__About this exercise__:
From the line below that contains "The prediction took" to the line that contains "- 393 us of", repeat every line exactly, both ends included, and nothing else.

Data extracted from a collection

● ● ● ● ●

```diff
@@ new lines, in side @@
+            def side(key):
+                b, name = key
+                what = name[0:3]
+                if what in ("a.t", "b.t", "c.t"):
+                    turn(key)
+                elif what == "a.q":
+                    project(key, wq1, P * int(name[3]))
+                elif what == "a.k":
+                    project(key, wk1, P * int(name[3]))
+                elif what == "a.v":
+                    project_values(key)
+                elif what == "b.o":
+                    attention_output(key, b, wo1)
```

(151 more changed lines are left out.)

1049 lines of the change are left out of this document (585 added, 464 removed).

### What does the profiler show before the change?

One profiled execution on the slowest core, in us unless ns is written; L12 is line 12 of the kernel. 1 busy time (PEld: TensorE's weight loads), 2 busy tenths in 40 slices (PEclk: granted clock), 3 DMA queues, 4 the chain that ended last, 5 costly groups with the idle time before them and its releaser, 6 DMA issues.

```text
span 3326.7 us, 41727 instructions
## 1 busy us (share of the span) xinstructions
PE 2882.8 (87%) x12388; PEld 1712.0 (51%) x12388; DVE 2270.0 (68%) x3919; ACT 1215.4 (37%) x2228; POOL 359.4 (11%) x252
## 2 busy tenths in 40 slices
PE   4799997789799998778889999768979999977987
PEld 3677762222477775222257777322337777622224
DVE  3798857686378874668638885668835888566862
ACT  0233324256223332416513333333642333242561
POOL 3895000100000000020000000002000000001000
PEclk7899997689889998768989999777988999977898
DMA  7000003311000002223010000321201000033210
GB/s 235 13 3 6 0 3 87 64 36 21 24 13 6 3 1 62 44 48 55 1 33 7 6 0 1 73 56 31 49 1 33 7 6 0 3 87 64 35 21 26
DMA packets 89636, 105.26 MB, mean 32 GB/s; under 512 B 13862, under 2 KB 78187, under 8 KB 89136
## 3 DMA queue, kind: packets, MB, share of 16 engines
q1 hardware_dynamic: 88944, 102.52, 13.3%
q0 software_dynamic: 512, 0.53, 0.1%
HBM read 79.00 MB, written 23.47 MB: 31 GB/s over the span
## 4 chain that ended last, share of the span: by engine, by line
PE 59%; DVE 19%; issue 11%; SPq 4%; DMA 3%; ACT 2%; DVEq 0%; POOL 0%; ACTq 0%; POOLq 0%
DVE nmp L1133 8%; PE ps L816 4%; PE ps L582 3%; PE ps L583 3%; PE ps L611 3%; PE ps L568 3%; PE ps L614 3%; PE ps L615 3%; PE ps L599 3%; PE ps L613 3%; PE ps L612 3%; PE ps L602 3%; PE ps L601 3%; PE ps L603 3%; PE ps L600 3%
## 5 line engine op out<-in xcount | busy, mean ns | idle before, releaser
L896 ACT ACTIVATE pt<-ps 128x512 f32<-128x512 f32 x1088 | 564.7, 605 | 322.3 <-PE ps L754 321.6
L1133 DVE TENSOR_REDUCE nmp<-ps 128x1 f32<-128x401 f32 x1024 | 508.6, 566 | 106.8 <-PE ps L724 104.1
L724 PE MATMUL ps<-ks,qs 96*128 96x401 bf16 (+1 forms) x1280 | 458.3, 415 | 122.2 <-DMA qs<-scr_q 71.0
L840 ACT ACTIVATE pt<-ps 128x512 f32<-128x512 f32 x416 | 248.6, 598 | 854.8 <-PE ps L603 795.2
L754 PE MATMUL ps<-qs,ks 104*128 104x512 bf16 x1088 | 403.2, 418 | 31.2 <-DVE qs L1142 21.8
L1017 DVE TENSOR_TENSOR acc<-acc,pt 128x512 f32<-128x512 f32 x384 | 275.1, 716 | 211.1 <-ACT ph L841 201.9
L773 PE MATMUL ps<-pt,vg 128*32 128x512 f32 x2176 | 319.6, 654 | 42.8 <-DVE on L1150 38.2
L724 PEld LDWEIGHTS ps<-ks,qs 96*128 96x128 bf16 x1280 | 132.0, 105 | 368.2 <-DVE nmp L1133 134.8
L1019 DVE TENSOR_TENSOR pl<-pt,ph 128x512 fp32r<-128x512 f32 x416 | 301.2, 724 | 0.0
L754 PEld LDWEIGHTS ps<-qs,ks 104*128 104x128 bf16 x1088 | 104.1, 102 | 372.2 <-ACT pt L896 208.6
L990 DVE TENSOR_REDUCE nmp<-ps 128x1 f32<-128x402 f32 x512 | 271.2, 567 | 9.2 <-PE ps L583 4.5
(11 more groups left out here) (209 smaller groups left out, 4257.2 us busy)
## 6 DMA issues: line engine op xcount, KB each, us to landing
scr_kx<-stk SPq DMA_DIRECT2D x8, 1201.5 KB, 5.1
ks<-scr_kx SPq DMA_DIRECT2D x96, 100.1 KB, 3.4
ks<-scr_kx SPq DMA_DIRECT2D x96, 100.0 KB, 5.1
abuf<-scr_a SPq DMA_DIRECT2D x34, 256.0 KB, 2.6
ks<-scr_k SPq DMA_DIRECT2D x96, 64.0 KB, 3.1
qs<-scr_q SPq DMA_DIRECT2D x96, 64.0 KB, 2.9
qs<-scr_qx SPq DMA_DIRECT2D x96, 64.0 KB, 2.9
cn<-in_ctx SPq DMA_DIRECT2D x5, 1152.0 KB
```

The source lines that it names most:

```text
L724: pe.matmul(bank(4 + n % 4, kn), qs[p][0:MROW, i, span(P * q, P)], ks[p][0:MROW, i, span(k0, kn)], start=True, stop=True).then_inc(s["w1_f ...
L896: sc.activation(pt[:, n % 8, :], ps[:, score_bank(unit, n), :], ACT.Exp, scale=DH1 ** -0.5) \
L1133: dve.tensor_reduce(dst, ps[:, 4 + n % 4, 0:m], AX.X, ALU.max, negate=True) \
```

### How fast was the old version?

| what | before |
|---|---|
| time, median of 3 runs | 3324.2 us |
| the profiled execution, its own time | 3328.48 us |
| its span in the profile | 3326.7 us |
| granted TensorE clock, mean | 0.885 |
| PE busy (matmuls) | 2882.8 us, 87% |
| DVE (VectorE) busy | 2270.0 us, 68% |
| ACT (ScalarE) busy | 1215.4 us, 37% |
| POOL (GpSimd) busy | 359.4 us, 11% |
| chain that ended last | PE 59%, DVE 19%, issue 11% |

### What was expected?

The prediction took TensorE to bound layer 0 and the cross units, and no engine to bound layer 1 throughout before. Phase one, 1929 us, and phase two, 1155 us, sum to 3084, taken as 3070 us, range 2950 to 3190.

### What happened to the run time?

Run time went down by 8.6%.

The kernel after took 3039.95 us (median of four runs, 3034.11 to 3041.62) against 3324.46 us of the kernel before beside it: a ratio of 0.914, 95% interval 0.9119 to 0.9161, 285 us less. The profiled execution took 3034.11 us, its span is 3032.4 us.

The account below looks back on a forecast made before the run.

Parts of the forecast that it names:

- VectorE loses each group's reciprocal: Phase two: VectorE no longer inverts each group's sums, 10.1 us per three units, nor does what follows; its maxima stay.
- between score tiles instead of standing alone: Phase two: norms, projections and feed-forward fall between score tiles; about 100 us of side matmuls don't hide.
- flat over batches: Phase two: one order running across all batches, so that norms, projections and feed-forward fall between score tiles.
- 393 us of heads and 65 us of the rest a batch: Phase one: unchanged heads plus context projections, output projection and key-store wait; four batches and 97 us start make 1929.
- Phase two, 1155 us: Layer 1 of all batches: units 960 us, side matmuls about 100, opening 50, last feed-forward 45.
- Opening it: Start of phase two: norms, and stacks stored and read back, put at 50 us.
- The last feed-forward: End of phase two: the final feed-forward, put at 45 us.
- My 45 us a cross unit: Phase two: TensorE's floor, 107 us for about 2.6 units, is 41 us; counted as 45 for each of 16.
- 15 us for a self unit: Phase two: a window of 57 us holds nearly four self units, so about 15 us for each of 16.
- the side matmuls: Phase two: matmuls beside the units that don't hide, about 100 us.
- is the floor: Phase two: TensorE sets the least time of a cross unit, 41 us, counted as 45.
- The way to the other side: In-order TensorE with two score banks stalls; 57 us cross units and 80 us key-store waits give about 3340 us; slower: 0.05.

● ● ● ● ●

__Response to the task__:
The prediction took TensorE to bound layer 0 and the cross units, and no engine to bound layer 1 throughout before. Phase one, 1929 us, and phase two, 1155 us, sum to 3084, taken as 3070 us, range 2950 to 3190.

### What happened to the run time?

Run time went down by 8.6%.

The kernel after took 3039.95 us (median of four runs, 3034.11 to 3041.62) against 3324.46 us of the kernel before beside it: a ratio of 0.914, 95% interval 0.9119 to 0.9161, 285 us less. The profiled execution took 3034.11 us, its span is 3032.4 us.

The account below looks back on a forecast made before the run.

Parts of the forecast that it names:

- VectorE loses each group's reciprocal: Phase two: VectorE no longer inverts each group's sums, 10.1 us per three units, nor does what follows; its maxima stay.
- between score tiles instead of standing alone: Phase two: norms, projections and feed-forward fall between score tiles; about 100 us of side matmuls don't hide.
- flat over batches: Phase two: one order running across all batches, so that norms, projections and feed-forward fall between score tiles.
- 393 us of heads and 65 us of the rest a batch: Phase one: unchanged heads plus context projections, output projection and key-store wait; four batches and 97 us start make 1929.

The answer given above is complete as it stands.